Conclusion: PFCB’s lowering of guidance is realistic and it is fitting that the stock has reacted as it has. While top-line trends were soft in the third quarter, management commentary indicates that October saw improvement on a two-year basis as both concepts.
PFCB’s earnings results were on the lower side of expectations and the stock traded down accordingly after management lowered their full-year outlook for 2010 EPS to $1.95 from $2.00. As compared to results seen by the majority of its peers thus far, the third quarter was clearly less than what investors were anticipating.
Firstly, the Bistro posted an improvement in comps and operating margins.

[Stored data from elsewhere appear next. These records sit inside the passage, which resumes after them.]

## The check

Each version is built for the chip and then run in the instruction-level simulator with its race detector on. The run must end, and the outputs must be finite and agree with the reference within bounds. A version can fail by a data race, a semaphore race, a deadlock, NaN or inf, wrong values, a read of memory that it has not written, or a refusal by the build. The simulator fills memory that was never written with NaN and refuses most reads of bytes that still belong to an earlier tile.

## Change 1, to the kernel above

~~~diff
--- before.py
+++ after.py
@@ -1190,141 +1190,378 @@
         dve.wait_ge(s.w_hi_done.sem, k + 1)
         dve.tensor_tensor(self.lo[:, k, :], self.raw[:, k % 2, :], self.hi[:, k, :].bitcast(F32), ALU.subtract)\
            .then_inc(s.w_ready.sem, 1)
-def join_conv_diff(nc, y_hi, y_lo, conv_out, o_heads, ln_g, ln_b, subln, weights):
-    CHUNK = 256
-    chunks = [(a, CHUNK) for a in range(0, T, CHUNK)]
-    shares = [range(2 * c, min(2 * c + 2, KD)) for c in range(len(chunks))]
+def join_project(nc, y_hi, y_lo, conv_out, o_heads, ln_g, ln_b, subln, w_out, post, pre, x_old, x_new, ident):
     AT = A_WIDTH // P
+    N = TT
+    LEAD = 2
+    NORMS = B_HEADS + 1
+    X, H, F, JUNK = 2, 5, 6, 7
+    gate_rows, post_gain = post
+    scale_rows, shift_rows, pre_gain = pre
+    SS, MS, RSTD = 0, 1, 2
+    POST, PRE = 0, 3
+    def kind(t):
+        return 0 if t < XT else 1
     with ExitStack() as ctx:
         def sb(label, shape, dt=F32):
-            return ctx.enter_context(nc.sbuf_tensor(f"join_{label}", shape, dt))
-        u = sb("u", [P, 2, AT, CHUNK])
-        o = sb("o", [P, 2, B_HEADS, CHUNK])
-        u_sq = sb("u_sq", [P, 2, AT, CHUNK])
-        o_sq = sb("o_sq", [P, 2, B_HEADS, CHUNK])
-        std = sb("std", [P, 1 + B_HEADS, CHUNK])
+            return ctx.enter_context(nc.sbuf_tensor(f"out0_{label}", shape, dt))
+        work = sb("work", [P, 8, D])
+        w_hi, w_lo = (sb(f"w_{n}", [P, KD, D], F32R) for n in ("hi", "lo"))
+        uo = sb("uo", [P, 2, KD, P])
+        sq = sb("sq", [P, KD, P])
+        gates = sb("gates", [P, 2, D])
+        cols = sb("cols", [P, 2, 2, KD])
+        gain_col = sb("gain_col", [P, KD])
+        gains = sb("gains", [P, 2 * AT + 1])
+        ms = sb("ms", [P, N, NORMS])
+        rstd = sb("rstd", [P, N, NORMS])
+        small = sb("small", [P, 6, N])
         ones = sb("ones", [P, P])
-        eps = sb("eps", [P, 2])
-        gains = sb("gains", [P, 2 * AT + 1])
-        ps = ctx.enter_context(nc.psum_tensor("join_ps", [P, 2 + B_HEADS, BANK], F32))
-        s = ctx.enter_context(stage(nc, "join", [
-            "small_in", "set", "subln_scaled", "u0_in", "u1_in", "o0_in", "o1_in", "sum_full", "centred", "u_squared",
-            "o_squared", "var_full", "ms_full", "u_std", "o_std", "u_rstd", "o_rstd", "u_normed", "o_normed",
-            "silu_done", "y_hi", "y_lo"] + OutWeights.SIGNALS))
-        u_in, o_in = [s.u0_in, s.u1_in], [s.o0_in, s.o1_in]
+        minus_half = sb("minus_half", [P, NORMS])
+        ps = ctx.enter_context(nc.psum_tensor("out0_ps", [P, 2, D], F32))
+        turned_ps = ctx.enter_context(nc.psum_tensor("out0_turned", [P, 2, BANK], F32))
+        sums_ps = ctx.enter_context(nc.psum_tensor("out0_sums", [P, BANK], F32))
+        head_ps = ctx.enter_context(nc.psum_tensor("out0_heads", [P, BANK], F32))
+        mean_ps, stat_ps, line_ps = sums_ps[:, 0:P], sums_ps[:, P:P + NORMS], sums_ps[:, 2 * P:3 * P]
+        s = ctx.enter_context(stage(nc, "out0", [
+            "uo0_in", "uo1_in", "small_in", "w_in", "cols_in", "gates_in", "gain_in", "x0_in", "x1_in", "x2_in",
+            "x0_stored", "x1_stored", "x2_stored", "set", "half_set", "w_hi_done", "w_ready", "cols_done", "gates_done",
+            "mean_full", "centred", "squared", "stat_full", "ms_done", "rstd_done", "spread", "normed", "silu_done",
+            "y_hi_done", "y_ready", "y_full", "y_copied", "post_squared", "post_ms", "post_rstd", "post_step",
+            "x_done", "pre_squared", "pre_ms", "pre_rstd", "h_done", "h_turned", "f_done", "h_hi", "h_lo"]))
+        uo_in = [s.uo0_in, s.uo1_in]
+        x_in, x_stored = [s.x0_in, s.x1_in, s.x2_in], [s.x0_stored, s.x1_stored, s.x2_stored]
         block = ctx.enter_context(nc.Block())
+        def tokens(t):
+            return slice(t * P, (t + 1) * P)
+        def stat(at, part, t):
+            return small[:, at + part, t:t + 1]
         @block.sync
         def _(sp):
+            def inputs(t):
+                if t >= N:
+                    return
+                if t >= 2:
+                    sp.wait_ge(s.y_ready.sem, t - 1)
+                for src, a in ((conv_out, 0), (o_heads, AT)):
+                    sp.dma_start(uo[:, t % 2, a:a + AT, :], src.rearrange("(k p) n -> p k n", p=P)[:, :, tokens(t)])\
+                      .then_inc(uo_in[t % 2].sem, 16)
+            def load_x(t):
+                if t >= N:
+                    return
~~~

The +2.3% comparable sales number was less than expectations but, more importantly, the 0.5% run-rate given for October on the earnings call implies that two year trends in October, -2.9%, have improved slightly from the -3.1% two-year average trend in the third quarter. In terms of restaurant-level margins, the Bistro saw a year-over-year increase of 130 bps but the sloppiness that Co-CEO Bert Vivian suggested during the 2Q10 earnings call would impact the labor line may have compounded deleveraging from soft sales as the company experienced labor inflation in the quarter. Nevertheless, margin performance was strong this quarter at the Bistro. Management plans on raising prices “roughly 1 to 2%” at both concepts in the early part of 2011 to offset slightly higher commodity and labor costs. How this impacts traffic is clearly a concern for investors heading into next year. The unit growth outlook for the Bistro is for three-to-five new units in 2011, roughly in line with the four scheduled to be open by end of year 2010.

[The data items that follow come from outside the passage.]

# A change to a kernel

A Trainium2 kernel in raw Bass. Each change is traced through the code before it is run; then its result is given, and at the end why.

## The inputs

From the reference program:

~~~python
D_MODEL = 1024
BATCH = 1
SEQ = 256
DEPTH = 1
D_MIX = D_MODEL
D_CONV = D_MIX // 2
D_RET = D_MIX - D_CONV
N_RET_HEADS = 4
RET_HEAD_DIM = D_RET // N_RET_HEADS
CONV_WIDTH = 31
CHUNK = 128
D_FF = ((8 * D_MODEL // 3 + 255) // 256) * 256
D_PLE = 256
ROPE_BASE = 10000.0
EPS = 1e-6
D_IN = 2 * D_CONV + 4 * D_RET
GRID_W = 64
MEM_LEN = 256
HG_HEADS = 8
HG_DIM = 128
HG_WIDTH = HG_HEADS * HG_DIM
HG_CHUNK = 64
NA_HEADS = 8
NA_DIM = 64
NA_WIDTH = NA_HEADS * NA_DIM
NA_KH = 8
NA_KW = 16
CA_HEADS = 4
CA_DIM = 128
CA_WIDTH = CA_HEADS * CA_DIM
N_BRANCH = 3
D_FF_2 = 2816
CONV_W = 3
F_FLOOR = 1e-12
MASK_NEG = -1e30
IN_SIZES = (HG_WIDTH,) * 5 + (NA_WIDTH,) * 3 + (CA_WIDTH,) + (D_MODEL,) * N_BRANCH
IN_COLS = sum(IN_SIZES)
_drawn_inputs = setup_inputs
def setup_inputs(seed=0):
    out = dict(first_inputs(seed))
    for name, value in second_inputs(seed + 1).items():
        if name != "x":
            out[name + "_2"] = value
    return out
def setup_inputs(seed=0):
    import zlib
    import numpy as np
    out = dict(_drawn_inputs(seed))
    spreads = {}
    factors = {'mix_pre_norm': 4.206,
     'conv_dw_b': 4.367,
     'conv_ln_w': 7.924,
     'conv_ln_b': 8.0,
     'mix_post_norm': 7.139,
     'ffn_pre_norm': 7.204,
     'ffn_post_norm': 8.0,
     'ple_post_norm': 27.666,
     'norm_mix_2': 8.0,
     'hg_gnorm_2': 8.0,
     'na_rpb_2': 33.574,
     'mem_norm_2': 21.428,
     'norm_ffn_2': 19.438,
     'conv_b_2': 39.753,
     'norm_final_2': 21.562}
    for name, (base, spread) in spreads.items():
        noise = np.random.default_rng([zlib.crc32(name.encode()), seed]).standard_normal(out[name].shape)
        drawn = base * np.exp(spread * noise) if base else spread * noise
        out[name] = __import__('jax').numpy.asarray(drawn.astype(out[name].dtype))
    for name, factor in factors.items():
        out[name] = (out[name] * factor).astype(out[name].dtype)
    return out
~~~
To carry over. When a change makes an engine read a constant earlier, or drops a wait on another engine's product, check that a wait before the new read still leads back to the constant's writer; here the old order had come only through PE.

Pei Wei comps disappointed by a wider margin than those at the Bistro, coming in at +0.8%. September comps drove this downside trend with -1.3% growth in comparable sales (-4.3% traffic!). Running the LTO in October this year, versus September last year, is helping traffic in October by approximately 4%, according to management commentary during the Q&A session today. The +1.5% comp at Pei Wei in October is indicating a significant boost from trends in the third quarter, according to the run rate cited by management, and implies acceleration in trends on a one and two-year basis. However, the general outlook is likely also focused on how traffic levels at Pei Wei (and the Bistro) respond to the 1-2% price increase management is planning to implement “in the first part of next year”. Investors’ perception of sustainability, or the lack thereof, may be reflected in the stock price reaction today. While comps are positive in 70% of states where Pew Wei operates, the most significant states in terms of exposure – CA, AZ, TX and others – are underperforming. There is room to improve on the top line for Pei Wei. The unit growth outlook for Pei Wei is for between ten and twelve units in 2011 versus two for 2010.
Overall, there were several other interesting points of note emerging from the earnings call:
- 4Q10 guidance was lowered to $1.95 and G&A pressure was cited as the primary for this revision (along with the reality that 4Q making up the slack is a stretch)
- FY11 guidance expects slight margin expansion and 10% EPS growth, which is in line with the three-to-five year plan outlined by Vivian during the presentation he gave on September 29th. Of course, this guidance is contingent on sales holding up. The need for sales performance and pricing is underlined by the unfavorable cost outlook provided by Vivian on the call
- Cost pressure is clearly a concern for PFCB over the intermediate term. While this company has one of the more straight-talking management teams in the space, hearing how “cost pressure” was going to make 2011 from the end of 1Q on “a little bit of a battle for us” was interesting
- 4Q results will be adversely impacted by the Christmas calendar shift (Saturday this year) although management played down the significance
- As we can see from the SIGMA chart below, margin performance in the third quarter was strong and is likely to continue in the fourth quarter. However, top line performance remains the top priority for investors and PFCB
- The strategy of raising price at a time when traffic growth is fragile is a risky one. However, with food prices where they are the company has few choices
- Labor and cost of sales are two of the primary factors Vivian cited as headwinds for FY11 EPS growth (and the reason why the company is taking price)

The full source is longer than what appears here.